Breast Cancer Clinical Trial
Official title:
A Pilot Study of the Herbal Remedy Essiac (ESIAK ®) Versus Placebo in Improving the Quality of Life in Women Completing Adjuvant Treatment for Breast or Epithelial Ovarian, Fallopian Tube, or Primary Peritoneal Cancers.
This is a pilot feasibility study being performed in women completing front-line treatment for breast or ovarian cancer. It is being done to evaluate whether or not an herbal combination known as Essiac (ESIAK) can improve the overall quality of life in these women as they transition from active treatment to follow-up, also known as the quality of life in transition. This information will be used to design a larger randomized trial.

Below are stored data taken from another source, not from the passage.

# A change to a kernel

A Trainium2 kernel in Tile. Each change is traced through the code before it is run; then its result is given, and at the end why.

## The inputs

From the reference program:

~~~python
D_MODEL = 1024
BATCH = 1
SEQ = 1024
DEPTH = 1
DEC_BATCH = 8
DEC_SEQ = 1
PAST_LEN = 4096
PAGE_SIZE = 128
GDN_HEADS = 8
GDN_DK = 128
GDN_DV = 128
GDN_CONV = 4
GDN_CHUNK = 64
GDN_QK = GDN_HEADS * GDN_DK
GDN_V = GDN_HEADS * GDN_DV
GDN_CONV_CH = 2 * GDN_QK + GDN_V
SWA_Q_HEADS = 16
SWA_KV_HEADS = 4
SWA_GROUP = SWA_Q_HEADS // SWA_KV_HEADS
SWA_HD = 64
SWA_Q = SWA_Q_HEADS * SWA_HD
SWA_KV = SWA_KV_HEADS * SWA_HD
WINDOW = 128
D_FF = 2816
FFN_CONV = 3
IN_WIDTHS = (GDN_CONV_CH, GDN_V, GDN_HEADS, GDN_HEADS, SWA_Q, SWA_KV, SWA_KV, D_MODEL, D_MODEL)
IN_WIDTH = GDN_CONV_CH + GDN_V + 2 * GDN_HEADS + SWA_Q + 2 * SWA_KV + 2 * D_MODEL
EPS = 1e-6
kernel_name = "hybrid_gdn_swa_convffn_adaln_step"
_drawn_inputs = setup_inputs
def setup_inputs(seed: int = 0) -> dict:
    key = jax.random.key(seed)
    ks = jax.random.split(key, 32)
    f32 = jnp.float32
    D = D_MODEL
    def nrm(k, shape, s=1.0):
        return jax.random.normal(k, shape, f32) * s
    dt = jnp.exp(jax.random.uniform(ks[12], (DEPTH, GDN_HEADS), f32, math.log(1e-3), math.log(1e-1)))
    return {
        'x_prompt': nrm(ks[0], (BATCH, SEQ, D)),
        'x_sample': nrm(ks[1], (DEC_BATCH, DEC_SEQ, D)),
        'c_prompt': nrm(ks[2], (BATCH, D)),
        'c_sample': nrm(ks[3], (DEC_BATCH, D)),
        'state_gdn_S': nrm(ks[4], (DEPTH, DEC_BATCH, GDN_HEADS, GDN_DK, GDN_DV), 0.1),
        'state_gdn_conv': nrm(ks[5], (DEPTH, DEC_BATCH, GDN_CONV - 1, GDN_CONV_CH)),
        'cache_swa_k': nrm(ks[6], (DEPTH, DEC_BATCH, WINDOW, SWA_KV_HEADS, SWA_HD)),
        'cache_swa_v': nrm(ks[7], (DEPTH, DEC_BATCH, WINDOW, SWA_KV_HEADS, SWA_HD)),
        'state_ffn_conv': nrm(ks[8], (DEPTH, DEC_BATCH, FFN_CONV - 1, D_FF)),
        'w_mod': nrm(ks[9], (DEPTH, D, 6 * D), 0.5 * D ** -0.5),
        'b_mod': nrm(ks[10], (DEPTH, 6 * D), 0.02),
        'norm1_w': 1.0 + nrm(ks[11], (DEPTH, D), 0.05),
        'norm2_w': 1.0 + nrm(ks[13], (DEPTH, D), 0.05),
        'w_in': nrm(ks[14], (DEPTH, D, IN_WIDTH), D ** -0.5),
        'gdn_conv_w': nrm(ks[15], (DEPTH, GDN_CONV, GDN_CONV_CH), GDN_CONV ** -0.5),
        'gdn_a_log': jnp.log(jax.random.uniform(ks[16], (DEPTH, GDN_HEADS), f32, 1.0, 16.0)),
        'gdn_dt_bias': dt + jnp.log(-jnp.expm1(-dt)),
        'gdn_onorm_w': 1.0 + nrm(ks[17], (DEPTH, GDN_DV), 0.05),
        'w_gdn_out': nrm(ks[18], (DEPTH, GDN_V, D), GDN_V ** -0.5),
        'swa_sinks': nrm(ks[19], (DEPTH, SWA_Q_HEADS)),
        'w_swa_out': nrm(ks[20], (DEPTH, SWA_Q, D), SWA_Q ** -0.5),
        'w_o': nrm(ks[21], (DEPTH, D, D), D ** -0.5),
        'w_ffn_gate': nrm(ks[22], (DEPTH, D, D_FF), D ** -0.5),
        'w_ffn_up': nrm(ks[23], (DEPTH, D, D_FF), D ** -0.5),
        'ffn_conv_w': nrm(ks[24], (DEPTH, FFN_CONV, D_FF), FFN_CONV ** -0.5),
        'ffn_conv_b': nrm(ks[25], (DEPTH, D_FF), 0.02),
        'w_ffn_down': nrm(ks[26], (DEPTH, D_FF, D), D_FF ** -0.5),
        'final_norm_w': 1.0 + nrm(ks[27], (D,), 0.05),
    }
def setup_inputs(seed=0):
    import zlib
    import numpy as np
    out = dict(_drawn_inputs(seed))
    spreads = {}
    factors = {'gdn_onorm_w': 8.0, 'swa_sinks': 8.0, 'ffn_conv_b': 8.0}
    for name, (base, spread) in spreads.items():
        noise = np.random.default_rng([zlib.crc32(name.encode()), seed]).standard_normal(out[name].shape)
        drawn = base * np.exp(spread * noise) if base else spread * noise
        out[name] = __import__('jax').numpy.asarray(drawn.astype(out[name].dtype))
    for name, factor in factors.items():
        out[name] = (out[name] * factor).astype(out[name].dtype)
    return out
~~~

Complementary and Alternative medical (CAM) practices are “healthcare practices outside the
realm of conventional medicine, which are yet to be validated using scientific methods”. It
encompasses a wide variety of behavioral (meditation, and spiritual practices) and clinical
(herbal, acupuncture, and massage) techniques. Patients with chronic diseases including
cancer tend to be very interested in these treatments and research involving CAM and their
ability to improve quality of life are needed.
Women transitioning from active treatment for breast or ovarian cancer to surveillance
(QOL-T) can experience physical and psychological distress, related to both treatment
(fatigue, alopecia, and menopausal symptoms), and the diagnosis itself. Intervention during
the critical time of transition from active therapy to follow-up may help patients to adjust
to life after cancer treatment.
Essiac has been documented to be a popular form of herbal treatment in patients with cancer.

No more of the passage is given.